* [Exercise input]:
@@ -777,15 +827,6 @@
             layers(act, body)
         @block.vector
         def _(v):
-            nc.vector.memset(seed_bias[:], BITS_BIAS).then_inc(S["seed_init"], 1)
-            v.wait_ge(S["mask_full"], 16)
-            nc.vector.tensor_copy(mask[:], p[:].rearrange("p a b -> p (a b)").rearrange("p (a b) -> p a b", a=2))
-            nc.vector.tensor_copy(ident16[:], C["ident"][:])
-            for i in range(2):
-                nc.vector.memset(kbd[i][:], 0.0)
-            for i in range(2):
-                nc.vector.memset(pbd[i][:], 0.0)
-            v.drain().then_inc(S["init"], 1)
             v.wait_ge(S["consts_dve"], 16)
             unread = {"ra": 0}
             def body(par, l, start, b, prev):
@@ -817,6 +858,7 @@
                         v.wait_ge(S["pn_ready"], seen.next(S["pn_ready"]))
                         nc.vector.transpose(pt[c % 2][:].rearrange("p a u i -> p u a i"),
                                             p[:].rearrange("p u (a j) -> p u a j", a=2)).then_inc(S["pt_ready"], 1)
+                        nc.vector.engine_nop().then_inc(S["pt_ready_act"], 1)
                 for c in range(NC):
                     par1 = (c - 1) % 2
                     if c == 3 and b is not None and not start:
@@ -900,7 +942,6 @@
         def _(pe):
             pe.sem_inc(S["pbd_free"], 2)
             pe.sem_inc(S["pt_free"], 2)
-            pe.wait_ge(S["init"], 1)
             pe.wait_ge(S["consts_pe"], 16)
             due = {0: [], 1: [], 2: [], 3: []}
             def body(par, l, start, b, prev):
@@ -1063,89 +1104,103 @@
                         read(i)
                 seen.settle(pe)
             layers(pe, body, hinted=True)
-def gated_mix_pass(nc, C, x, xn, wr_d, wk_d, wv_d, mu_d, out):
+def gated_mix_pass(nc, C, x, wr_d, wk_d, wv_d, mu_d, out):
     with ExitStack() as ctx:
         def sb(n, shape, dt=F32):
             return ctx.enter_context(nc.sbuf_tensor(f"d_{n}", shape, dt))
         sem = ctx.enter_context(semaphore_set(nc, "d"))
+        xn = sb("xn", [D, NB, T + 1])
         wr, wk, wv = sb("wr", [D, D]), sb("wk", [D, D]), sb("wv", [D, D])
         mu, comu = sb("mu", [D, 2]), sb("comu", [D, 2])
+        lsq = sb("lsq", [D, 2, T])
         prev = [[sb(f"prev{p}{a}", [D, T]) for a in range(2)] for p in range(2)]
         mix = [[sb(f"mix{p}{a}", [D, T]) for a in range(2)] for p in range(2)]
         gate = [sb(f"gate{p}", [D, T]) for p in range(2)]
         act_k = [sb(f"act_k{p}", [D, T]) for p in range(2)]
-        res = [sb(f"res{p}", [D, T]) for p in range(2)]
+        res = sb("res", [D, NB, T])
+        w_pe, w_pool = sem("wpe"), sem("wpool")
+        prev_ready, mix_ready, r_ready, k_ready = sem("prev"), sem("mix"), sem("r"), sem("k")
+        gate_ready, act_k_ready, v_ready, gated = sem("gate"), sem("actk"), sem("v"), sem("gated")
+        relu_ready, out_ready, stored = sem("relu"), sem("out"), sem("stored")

* [About this exercise]: Report every line of the entries that carries the word "rearrange".

* [Task solution]:
-            nc.vector.tensor_copy(mask[:], p[:].rearrange("p a b -> p (a b)").rearrange("p (a b) -> p a b", a=2))
                         nc.vector.transpose(pt[c % 2][:].rearrange("p a u i -> p u a i"),
                                             p[:].rearrange("p u (a j) -> p u a j", a=2)).then_inc(S["pt_ready"], 1)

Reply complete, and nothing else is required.